═════ SOURCE RECORDS
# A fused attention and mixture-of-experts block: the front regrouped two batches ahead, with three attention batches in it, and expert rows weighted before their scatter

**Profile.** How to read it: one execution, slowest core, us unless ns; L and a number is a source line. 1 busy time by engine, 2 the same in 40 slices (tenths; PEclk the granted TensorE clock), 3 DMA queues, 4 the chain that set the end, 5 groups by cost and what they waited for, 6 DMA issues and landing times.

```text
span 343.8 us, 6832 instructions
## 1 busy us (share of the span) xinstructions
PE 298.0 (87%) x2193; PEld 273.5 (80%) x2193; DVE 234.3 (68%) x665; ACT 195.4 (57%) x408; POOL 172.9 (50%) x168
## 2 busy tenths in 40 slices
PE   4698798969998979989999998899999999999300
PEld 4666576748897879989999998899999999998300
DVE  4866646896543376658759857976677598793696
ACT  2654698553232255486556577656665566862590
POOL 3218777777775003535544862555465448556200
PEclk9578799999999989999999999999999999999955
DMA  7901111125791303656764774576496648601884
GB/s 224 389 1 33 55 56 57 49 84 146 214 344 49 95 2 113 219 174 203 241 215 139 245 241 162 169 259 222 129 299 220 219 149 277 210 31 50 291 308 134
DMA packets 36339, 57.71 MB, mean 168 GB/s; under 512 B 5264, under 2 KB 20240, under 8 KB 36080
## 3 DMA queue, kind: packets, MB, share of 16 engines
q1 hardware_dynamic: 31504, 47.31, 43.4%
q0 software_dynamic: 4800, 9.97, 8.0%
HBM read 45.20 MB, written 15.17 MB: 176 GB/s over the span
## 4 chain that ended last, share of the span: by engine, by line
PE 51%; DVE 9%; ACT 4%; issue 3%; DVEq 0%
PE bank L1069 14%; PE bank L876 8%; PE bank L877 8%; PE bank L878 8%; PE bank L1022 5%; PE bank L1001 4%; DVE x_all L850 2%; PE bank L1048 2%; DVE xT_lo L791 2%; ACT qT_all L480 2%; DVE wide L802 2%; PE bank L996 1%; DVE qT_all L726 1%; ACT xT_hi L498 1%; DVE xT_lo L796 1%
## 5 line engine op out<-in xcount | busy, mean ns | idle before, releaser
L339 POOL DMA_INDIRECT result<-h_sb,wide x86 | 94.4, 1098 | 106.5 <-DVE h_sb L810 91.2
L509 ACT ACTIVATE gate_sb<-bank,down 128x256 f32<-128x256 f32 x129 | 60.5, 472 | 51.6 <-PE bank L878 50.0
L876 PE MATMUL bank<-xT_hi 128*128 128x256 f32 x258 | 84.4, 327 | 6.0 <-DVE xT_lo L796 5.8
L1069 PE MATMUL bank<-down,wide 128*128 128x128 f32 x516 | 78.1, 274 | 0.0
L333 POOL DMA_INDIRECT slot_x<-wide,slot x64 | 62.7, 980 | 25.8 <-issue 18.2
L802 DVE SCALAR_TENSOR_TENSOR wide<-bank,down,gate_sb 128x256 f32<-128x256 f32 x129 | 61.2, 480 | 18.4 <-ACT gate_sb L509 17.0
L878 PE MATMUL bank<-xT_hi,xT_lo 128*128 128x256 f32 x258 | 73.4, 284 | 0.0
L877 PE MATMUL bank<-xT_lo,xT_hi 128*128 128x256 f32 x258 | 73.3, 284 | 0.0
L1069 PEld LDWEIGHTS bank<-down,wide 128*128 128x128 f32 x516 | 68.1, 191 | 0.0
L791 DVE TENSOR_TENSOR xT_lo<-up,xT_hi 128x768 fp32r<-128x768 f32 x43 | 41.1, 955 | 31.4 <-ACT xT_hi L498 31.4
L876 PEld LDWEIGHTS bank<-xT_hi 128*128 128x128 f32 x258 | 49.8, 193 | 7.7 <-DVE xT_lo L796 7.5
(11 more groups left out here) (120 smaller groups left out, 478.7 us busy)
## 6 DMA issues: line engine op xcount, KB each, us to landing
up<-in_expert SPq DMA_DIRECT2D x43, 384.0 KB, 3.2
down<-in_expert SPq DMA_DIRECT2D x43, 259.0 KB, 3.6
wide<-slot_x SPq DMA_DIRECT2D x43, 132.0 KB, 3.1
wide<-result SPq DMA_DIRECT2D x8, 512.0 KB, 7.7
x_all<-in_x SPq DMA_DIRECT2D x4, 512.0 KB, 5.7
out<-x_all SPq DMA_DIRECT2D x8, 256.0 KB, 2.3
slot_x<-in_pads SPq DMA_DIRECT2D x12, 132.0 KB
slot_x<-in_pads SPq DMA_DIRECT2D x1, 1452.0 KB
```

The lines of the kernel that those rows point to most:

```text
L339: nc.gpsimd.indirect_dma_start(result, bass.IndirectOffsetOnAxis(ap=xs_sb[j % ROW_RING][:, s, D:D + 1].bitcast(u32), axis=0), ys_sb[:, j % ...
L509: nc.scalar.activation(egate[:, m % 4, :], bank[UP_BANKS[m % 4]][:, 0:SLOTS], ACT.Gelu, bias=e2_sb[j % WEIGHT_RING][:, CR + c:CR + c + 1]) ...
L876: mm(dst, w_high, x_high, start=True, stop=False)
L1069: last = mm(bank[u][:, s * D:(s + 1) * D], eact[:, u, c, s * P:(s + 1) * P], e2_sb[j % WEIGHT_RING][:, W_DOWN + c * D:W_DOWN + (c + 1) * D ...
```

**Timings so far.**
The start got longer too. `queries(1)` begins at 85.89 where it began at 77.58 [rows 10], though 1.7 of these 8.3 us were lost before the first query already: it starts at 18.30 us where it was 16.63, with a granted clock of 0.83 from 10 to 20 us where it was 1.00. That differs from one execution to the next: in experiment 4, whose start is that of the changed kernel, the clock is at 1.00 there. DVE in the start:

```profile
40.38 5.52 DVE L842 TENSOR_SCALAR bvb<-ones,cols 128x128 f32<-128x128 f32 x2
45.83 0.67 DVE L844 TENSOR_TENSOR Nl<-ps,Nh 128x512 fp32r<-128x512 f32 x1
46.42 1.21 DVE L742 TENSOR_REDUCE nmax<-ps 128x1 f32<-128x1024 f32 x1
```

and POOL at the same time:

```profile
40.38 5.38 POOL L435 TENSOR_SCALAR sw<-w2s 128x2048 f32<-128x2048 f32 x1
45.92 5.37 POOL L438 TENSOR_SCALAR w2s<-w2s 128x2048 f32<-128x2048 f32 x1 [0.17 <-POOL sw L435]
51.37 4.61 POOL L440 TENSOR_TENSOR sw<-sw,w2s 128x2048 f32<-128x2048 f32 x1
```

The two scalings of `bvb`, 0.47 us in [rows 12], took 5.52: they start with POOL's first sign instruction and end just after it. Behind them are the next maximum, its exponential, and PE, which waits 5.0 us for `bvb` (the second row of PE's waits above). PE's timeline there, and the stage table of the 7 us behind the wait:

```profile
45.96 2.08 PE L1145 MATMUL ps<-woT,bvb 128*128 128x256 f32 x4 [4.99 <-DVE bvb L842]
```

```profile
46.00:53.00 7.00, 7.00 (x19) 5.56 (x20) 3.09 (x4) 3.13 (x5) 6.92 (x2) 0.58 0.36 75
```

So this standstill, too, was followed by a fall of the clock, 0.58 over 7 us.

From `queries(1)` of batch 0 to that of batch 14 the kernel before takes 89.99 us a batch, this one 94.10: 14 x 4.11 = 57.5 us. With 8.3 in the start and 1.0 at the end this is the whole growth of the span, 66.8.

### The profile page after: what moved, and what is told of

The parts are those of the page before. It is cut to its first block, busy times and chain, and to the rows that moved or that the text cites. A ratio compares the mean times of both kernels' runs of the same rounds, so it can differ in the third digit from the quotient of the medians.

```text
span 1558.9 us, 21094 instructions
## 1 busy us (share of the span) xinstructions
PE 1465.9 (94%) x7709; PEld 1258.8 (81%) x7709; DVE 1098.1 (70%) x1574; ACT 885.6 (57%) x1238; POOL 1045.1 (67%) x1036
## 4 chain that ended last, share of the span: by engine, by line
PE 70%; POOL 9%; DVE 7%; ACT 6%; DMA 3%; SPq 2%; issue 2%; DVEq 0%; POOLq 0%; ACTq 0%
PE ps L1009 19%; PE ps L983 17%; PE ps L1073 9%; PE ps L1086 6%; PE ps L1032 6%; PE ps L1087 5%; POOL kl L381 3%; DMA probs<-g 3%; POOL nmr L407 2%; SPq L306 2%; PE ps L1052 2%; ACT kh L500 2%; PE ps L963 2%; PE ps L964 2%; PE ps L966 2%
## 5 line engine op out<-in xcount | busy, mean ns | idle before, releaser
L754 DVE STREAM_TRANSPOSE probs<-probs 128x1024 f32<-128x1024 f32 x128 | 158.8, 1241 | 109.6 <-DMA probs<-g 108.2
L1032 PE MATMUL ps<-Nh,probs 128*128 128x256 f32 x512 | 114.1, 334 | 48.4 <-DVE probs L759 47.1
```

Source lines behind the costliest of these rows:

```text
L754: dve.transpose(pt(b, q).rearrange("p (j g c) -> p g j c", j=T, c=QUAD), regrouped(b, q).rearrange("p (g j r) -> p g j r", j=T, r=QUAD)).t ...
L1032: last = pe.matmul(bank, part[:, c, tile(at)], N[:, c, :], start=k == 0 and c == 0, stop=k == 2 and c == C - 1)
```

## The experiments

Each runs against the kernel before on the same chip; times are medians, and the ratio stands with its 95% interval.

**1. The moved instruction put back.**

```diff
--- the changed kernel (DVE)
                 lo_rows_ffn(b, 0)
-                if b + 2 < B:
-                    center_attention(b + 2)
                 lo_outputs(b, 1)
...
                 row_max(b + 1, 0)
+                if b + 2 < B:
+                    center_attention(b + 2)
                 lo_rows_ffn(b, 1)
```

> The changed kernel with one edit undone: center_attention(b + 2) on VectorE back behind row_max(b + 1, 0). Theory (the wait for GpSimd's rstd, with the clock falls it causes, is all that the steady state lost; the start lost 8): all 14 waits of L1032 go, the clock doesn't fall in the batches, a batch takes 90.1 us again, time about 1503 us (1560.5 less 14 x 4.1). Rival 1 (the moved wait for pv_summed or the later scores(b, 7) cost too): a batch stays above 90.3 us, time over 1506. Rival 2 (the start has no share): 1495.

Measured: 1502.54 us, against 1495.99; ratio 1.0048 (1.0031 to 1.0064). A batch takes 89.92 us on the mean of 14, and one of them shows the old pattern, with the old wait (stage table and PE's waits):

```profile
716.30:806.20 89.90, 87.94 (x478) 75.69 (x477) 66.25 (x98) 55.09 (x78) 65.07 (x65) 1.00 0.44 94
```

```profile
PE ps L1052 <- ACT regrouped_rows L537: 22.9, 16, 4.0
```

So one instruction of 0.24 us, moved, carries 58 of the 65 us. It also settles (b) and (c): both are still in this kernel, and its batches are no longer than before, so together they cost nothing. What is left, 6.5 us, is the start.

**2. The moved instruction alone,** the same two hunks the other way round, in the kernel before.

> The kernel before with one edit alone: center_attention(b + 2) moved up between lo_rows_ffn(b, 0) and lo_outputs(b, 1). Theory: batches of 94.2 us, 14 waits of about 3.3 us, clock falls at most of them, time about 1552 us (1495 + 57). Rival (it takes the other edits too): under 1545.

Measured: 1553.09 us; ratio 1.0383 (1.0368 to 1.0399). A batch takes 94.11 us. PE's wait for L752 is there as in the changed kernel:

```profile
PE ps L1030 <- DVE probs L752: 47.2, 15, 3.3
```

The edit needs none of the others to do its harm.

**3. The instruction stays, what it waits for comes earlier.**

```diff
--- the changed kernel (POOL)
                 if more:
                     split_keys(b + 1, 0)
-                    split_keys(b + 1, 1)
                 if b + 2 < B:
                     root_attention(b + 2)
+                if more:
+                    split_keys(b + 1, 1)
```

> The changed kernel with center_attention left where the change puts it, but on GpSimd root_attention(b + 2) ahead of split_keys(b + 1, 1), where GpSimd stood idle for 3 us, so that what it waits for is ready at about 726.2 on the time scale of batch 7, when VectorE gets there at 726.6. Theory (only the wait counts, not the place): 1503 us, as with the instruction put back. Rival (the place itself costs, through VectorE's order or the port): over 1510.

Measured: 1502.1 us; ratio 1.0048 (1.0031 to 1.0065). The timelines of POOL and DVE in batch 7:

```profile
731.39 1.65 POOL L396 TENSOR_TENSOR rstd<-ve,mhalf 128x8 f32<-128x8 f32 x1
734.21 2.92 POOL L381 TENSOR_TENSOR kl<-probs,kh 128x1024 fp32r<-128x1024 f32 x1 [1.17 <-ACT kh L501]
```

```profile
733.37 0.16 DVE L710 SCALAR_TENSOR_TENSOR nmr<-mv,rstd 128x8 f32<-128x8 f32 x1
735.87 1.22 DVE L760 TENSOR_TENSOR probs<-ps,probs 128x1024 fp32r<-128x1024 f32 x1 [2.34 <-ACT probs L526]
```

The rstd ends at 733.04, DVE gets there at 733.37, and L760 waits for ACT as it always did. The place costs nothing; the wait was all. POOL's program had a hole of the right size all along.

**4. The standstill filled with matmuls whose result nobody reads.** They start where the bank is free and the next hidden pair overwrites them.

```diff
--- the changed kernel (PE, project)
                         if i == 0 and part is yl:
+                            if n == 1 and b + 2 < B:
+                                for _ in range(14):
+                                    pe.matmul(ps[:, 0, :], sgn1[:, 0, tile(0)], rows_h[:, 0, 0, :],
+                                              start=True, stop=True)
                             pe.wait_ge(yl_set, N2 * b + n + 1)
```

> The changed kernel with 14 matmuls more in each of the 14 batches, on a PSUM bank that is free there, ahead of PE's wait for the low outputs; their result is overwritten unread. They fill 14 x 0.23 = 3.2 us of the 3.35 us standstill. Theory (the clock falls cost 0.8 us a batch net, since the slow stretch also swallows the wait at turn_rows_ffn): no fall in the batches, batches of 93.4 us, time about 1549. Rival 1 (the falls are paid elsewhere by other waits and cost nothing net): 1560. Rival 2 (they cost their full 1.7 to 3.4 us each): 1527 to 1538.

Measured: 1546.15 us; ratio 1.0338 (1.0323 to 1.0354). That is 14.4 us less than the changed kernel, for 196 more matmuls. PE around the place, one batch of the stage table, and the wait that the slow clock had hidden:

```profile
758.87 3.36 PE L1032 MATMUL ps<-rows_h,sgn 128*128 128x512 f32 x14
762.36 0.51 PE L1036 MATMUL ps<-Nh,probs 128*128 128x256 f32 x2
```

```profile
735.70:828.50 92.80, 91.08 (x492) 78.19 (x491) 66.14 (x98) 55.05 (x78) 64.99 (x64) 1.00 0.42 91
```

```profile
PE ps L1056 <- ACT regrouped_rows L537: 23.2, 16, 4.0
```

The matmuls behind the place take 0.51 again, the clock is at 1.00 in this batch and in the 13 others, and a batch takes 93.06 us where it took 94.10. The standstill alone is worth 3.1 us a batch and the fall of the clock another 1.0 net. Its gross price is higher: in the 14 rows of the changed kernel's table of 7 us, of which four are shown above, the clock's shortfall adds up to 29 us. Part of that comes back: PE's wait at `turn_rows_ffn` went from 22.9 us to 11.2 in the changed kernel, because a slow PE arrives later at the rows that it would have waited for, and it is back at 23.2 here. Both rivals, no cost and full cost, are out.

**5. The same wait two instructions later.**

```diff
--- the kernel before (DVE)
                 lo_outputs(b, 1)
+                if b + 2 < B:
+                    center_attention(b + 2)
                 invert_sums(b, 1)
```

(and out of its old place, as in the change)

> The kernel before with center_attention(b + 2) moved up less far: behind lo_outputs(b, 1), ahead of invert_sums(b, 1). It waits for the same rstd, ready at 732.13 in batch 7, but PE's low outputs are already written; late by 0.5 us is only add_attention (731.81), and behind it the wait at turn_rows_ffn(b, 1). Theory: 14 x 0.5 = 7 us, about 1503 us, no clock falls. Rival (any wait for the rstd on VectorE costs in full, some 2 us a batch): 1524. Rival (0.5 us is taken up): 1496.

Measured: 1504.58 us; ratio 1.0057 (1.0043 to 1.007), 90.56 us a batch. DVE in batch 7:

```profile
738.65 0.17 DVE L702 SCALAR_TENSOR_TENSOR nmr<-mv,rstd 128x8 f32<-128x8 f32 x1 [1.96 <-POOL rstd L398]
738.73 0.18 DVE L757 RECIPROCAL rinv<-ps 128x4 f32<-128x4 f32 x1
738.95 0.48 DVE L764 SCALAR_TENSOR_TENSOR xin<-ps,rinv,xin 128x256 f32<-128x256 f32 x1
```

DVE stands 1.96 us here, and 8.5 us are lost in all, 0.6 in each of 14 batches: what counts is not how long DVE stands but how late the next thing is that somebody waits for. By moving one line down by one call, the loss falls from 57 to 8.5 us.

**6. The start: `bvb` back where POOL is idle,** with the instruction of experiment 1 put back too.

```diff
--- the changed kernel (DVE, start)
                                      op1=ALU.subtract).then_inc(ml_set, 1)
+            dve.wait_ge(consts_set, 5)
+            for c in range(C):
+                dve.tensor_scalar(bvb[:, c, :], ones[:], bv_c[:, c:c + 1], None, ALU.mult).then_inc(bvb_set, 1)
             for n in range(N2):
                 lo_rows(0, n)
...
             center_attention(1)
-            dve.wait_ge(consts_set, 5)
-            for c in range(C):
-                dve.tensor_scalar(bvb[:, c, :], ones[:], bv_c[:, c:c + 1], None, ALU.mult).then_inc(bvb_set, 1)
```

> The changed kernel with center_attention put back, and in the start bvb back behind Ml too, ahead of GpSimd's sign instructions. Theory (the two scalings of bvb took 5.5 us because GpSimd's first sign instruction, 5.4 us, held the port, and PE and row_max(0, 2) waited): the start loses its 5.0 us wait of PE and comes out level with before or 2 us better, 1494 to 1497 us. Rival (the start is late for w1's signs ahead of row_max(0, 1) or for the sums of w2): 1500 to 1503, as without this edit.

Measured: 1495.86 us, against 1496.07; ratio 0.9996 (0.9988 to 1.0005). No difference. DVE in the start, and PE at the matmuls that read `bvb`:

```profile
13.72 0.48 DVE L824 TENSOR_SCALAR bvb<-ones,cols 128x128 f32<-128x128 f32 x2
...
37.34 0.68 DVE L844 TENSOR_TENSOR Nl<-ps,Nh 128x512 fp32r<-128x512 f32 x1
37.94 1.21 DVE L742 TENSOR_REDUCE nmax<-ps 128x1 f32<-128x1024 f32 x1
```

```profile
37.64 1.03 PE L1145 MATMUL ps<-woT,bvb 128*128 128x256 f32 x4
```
══════════
◆ **TASK OBJECTIVE**: Scan the entries above for the string "than" and copy each line that contains it.

◆ **WRITTEN RESPONSE**:
So one instruction of 0.24 us, moved, carries 58 of the 65 us. It also settles (b) and (c): both are still in this kernel, and its batches are no longer than before, so together they cost nothing. What is left, 6.5 us, is the start.
Measured: 1546.15 us; ratio 1.0338 (1.0323 to 1.0354). That is 14.4 us less than the changed kernel, for 196 more matmuls. PE around the place, one batch of the stage table, and the wait that the slow clock had hidden:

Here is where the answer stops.